Ces manières de lire se sont tantôt divergentes, tantôt combinées, au fil des décennies, de telle sorte que tant les écrivains que les critiques romantiques ont commencé à discuter au nom de la sincérité auctoriale et des sentiments nourris par le poète ou le romancier, censés se révéler dans sa fiction (ou révélé par celui-ci). Or, il a fallu beaucoup de temps pour réviser ces hypothèses et ces méthodes.

Ceci n’est pas une pipe (1973), de Michel Foucault, et Caméra lucide (1980), de Roland Barthes, peuvent être considérées comme des œuvres décisives pour faire revivre l’idée de représentation. Qu’il s’agisse d’observer un tirage encadré ou d’analyser une photographie, ce qui est en jeu n’est pas la recherche de la vérité essentielle par le peintre ou le photographe ; mais la façon dont il représentait/enregistrait des personnes, des objets, des figures géométriques, des formes abstraites, etc.
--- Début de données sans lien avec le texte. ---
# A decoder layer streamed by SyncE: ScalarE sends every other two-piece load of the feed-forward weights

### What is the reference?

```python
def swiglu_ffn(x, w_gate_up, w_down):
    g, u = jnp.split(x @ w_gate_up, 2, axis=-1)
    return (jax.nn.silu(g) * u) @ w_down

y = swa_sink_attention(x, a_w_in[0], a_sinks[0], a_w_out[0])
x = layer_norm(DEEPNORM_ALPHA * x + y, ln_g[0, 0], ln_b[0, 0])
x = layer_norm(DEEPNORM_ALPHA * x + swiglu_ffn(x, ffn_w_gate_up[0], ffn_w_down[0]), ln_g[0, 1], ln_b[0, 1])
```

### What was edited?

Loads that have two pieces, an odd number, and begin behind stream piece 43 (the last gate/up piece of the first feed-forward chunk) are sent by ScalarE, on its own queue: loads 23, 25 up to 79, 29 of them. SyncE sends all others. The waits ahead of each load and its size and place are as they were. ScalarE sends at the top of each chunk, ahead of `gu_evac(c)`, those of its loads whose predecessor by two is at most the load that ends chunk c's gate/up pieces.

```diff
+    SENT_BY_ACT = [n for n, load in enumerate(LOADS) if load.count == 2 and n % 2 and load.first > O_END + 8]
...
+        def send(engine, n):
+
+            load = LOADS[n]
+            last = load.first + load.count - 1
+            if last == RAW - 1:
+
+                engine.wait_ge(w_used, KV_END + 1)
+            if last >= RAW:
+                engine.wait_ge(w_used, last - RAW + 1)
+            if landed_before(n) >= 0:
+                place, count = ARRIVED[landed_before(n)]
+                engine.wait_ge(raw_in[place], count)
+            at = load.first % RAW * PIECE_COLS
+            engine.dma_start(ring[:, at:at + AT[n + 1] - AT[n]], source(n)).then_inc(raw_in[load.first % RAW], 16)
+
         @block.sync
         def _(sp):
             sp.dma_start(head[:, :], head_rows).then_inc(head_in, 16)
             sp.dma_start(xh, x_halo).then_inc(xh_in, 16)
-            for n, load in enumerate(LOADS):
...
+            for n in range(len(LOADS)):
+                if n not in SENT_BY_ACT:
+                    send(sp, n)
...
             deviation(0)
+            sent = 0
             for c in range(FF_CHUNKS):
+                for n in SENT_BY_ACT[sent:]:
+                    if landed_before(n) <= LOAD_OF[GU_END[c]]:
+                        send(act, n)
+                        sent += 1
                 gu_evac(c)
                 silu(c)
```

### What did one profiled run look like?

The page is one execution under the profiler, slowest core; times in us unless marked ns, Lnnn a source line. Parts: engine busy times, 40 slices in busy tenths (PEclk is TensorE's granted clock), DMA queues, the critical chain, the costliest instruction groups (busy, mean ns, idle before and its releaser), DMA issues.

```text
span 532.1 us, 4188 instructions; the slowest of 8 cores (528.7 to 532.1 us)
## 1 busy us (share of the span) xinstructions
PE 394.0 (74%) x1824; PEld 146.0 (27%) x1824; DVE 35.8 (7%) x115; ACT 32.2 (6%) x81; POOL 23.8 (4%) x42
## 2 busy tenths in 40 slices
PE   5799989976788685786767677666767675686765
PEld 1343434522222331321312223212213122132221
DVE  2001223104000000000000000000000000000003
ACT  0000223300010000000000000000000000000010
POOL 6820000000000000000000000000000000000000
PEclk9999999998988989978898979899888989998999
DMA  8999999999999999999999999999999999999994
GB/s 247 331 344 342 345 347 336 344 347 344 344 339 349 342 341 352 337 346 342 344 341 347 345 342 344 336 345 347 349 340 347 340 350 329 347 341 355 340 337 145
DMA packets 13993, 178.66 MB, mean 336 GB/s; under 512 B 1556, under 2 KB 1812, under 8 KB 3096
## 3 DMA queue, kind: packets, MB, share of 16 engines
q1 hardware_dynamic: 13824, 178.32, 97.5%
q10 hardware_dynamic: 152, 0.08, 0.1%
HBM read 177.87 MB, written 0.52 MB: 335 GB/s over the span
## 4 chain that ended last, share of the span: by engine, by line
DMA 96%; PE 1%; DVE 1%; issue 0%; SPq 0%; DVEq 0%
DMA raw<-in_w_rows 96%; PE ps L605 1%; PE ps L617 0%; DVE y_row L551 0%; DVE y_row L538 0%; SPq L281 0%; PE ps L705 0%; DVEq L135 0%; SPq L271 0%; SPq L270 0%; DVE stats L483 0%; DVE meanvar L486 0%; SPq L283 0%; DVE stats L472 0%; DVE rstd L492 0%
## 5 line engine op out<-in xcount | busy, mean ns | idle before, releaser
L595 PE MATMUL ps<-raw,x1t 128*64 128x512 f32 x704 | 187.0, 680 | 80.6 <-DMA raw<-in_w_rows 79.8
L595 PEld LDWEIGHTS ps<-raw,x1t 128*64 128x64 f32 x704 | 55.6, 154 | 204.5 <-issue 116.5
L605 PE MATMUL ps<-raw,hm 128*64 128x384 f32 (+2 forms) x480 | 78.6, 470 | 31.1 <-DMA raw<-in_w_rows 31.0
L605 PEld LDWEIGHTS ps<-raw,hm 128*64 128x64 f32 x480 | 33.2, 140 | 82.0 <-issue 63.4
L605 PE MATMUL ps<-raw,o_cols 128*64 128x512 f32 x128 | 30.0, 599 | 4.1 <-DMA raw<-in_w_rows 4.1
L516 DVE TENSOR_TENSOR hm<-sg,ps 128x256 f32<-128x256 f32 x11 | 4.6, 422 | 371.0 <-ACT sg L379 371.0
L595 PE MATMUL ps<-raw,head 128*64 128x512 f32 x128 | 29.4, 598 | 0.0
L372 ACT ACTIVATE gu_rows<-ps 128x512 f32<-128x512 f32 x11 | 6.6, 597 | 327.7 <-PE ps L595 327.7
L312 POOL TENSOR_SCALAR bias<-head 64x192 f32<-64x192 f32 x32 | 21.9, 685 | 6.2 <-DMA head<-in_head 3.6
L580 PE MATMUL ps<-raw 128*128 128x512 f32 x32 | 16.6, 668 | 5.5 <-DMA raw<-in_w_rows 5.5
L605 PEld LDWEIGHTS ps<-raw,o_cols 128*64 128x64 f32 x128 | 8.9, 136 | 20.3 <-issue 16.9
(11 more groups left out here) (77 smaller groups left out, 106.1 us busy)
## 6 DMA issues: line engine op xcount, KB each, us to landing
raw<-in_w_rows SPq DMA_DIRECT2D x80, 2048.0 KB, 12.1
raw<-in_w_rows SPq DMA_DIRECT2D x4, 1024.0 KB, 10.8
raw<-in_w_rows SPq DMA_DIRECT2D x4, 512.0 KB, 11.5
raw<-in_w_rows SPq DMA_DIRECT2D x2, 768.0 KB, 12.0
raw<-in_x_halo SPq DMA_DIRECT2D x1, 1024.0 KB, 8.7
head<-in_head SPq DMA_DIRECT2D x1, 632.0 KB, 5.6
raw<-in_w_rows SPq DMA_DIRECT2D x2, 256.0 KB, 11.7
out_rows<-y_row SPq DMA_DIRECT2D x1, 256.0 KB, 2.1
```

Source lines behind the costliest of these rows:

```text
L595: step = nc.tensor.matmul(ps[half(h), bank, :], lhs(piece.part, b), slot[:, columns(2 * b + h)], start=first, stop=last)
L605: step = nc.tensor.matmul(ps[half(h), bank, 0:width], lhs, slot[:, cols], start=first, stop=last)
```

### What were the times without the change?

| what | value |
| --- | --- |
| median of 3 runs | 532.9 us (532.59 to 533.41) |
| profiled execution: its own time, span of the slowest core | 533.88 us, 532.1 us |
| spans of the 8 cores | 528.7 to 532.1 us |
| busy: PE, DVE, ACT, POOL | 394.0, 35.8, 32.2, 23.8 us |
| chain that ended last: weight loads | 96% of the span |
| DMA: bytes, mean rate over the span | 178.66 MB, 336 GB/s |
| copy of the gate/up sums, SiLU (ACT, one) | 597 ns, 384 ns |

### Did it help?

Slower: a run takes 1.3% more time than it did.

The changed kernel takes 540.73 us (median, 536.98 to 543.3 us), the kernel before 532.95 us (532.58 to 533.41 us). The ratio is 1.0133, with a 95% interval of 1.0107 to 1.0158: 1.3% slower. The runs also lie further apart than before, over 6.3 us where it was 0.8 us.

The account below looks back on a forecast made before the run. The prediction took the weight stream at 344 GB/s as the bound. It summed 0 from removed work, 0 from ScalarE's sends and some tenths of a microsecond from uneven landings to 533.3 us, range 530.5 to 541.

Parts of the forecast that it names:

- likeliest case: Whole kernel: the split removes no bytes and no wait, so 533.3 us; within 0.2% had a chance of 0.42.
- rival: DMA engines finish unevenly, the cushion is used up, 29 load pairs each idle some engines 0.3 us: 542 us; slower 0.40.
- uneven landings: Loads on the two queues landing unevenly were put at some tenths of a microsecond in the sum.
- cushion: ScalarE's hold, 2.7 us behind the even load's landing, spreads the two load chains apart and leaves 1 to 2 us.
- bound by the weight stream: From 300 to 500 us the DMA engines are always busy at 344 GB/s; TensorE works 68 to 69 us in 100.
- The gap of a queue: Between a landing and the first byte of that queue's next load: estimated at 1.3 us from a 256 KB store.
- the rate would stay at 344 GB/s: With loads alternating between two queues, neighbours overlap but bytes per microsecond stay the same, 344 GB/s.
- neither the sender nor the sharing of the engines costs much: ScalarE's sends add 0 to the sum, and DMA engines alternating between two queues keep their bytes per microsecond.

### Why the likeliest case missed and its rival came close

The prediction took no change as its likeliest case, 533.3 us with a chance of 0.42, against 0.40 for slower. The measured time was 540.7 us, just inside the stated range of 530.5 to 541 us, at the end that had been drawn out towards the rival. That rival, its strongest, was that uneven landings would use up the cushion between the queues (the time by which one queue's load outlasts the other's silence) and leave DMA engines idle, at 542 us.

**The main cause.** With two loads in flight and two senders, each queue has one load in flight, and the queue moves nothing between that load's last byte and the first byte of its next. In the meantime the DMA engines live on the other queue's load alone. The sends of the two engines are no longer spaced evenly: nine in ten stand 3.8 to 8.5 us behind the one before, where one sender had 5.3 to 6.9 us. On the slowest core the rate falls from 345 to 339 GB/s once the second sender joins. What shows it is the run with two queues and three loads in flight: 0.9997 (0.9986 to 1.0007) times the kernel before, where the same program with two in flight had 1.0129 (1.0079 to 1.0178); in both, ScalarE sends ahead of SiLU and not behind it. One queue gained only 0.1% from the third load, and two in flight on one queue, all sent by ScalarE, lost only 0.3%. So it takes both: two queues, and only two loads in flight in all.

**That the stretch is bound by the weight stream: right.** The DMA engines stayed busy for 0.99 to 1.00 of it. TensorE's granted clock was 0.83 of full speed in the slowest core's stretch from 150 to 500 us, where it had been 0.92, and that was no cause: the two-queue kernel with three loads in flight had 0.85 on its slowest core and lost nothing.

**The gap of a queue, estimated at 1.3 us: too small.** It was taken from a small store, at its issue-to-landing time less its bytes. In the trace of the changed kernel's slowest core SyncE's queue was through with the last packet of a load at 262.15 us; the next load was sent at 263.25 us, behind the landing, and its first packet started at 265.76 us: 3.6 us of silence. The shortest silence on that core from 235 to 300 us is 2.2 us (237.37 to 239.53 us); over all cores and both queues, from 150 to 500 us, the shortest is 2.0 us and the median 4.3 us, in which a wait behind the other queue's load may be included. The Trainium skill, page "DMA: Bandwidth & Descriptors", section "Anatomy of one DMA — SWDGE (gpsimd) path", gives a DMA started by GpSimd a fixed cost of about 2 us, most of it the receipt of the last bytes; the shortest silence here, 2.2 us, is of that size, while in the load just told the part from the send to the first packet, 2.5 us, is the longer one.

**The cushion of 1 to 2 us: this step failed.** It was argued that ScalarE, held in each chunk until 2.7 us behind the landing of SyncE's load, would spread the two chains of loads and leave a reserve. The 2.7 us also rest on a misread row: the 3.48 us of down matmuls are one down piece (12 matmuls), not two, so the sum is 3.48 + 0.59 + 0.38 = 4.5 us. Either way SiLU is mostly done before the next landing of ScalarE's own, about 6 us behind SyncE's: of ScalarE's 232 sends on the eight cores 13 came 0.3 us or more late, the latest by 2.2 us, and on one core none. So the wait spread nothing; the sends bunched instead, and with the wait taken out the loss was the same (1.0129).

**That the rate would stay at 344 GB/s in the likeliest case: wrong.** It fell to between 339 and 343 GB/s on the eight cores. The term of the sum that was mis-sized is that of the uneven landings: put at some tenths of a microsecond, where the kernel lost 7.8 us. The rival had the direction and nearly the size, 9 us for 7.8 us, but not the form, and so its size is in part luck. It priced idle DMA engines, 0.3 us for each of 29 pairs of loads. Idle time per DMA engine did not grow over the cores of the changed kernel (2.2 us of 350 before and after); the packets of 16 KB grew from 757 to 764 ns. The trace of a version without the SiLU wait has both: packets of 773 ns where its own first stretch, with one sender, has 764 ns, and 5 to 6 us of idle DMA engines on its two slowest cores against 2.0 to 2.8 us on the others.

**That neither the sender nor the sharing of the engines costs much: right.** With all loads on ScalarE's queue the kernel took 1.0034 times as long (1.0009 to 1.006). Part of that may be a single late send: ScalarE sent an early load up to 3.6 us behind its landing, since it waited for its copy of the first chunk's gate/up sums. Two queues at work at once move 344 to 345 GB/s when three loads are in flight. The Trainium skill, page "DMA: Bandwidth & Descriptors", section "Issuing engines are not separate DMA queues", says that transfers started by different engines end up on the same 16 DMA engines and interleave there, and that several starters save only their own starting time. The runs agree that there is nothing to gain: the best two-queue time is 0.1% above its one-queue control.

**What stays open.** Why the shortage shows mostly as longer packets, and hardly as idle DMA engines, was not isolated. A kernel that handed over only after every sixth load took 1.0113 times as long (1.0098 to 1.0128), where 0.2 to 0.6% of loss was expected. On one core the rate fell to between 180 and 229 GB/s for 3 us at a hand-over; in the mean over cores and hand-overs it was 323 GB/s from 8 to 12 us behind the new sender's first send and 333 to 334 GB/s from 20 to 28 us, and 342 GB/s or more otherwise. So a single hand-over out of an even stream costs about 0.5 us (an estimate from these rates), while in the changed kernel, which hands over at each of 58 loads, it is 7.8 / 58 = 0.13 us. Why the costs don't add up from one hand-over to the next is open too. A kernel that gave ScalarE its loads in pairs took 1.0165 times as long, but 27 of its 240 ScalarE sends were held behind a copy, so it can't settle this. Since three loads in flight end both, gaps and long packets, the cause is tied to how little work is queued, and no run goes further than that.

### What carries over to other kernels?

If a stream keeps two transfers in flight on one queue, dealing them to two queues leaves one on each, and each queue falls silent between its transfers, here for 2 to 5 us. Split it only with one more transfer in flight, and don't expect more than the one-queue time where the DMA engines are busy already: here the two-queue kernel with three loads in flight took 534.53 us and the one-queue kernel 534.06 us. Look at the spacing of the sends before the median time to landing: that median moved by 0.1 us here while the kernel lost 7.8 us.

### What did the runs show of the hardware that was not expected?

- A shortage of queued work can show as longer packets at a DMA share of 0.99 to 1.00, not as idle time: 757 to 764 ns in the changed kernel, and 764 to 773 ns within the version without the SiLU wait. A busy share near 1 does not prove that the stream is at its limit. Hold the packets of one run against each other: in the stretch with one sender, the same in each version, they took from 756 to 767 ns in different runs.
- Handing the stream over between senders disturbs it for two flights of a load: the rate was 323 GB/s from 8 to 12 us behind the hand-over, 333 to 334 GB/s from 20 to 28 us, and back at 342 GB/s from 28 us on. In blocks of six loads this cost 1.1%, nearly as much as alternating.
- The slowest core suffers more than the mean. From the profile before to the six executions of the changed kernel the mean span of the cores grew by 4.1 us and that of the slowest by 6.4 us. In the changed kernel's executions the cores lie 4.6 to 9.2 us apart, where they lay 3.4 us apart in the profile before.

De même, lorsque l’auteur publie une chronique dans un journal ou un livre, l’énonciateur de ce texte n’est pas nécessairement confondu avec la personne empirique de l’écrivain. Dispositif symbolique, oscillant entre dénotation et connotation, le texte porte la voix de l’écrivain ; cependant, cela ne signifie pas que le Soi qui sous-tend la chronique soit une expression naturelle (c’est-à-dire sans artifice) et sincère de l’auteur. Même lorsqu’il s’agit d’un rapport personnel, le Je qui apparaît dans le texte représente pensées et actions de l’auteur, sans être obligatoirement confondues avec lui.
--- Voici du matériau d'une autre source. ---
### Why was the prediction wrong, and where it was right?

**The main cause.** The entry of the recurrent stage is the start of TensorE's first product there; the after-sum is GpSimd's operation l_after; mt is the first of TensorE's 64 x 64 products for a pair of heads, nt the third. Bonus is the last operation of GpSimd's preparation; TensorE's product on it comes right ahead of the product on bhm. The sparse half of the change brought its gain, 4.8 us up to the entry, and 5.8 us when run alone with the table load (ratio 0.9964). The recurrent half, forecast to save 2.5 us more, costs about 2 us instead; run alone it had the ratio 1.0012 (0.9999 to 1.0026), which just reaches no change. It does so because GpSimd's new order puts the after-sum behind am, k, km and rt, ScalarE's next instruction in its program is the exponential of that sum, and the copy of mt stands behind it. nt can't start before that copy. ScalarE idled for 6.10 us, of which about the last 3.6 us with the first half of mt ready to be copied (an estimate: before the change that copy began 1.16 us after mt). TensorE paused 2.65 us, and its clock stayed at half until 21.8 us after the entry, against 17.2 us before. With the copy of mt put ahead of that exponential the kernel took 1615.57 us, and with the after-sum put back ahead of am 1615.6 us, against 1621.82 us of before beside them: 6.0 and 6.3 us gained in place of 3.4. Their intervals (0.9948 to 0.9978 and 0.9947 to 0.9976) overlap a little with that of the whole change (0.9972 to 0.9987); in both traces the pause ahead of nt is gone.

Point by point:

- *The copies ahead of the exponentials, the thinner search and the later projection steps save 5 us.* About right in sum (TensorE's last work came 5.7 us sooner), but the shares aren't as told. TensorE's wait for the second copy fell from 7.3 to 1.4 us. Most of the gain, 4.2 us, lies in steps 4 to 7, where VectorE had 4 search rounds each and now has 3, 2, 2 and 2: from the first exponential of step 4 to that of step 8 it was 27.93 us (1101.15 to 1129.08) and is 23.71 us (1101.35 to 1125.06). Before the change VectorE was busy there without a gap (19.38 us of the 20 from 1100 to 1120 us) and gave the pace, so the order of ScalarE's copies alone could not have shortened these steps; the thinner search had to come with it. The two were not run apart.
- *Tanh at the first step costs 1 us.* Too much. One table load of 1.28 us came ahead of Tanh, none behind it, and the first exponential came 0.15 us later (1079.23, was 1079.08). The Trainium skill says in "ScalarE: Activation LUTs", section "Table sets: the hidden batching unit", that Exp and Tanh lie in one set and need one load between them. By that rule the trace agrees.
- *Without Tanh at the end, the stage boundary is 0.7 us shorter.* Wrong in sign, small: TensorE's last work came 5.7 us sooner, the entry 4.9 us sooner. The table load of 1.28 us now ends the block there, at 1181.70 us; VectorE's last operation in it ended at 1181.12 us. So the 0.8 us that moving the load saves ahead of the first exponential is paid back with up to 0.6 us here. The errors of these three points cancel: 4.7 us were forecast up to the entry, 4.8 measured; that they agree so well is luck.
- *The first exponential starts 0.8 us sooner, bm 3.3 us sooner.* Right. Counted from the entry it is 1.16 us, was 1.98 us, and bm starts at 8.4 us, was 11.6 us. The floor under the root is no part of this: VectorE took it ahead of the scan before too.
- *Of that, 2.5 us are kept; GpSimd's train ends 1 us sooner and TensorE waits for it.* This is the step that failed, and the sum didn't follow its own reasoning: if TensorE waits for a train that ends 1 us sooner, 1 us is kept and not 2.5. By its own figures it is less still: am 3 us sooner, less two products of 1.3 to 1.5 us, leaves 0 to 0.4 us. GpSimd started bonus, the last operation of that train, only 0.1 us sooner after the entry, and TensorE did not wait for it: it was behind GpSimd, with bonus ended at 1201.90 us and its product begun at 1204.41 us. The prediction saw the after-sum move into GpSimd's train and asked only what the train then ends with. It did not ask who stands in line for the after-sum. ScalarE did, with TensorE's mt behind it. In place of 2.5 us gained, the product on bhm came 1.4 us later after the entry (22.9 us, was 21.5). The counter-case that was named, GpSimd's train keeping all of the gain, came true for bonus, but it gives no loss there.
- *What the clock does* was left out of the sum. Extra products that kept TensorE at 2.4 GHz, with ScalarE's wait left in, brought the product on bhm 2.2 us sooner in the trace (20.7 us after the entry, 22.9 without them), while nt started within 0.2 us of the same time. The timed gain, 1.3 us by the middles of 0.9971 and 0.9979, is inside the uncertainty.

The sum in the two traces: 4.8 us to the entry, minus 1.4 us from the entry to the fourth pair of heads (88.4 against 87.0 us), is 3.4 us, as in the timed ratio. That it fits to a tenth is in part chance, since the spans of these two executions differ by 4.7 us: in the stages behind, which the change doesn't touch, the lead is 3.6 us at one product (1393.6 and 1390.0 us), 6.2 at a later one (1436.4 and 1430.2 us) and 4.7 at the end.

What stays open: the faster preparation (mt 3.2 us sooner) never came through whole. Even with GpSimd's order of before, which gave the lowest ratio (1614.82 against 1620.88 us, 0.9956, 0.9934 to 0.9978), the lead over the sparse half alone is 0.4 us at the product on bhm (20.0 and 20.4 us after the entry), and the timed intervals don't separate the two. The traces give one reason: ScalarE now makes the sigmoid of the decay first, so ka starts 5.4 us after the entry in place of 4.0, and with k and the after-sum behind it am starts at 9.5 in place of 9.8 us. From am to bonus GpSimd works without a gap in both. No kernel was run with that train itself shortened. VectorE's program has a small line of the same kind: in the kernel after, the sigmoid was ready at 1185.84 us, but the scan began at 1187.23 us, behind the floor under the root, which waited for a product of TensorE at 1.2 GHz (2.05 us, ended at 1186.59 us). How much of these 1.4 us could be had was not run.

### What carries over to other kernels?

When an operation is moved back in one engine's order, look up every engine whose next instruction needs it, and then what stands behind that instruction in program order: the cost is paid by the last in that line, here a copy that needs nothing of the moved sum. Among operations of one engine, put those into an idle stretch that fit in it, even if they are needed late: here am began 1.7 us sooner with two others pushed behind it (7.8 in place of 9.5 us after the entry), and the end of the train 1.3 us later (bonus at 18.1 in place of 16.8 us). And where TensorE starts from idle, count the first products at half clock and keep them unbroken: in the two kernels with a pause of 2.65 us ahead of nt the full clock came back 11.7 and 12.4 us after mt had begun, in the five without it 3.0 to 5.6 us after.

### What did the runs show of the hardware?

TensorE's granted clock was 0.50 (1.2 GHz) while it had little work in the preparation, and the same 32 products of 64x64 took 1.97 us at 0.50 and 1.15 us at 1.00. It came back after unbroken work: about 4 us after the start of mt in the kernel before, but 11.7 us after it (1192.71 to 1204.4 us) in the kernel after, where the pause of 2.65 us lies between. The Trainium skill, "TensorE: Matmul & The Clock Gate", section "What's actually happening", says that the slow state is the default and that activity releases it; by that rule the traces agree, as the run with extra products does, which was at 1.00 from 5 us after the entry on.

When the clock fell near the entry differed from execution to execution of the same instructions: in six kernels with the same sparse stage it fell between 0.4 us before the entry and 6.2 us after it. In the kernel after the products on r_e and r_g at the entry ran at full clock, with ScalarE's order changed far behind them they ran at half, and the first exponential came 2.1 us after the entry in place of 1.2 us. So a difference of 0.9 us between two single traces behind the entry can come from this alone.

Cela explique pourquoi Tomás Antônio Gonzaga n’est pas Dirceu ; pourquoi Machado de Assis ne peut pas être assimilé au personnage-narrateur Brás Cubas ; pourquoi Chico Buarque ne se confond pas avec les personnages féminins qui peuplent ses paroles ; pourquoi Rita Lee n’est pas simplement devenue la « brebis galeuse de la famille », etc. Les paroles des chansons et les poèmes n’expriment pas nécessairement l’être et l’être du parolier ou du poète dans le monde. Si tel était le cas, chaque chanteur agirait, dans sa vie quotidienne, de manière fidèle et cohérente aux vœux d’amour exprimés dans ses chansons.

Au lieu de « découvrir » des éléments biographiques dans des paroles de chansons, des poèmes, des histoires ou des romans, prêtons attention à la diction du narrateur. Observons à quel point les personnages peuvent être similaires ou contrastés. Remarquons comment le personnage inventé par le poète ou le romancier s’exprime dans différents genres – que ce soit comme un Nous (dans les épopées), comme un Tu (dans des tragédies, des dialogues ou des lettres), comme un Je (dans les vers qui symbolisent les doutes et la douleur d’une voix qui se plaint de ce que tu ressens). Examinons si le paysage représente une idée fixe de l’auteur qui a inventé l’intrigue, ou s’il constitue un ingrédient qui illustre les actions adoptées par les personnages qui participent à la scène.

Réduire l’interprétation du texte littéraire au biographisme peut conditionner la qualité de la fiction au plus ou moins grand degré de vérité communiqué par le narrateur ou le personnage. Le narrateur et le personnage participent aux instances narratives, c’est-à-dire aux multiples couches du texte, qu’il s’agisse d’un poème ou des paroles d’une chanson.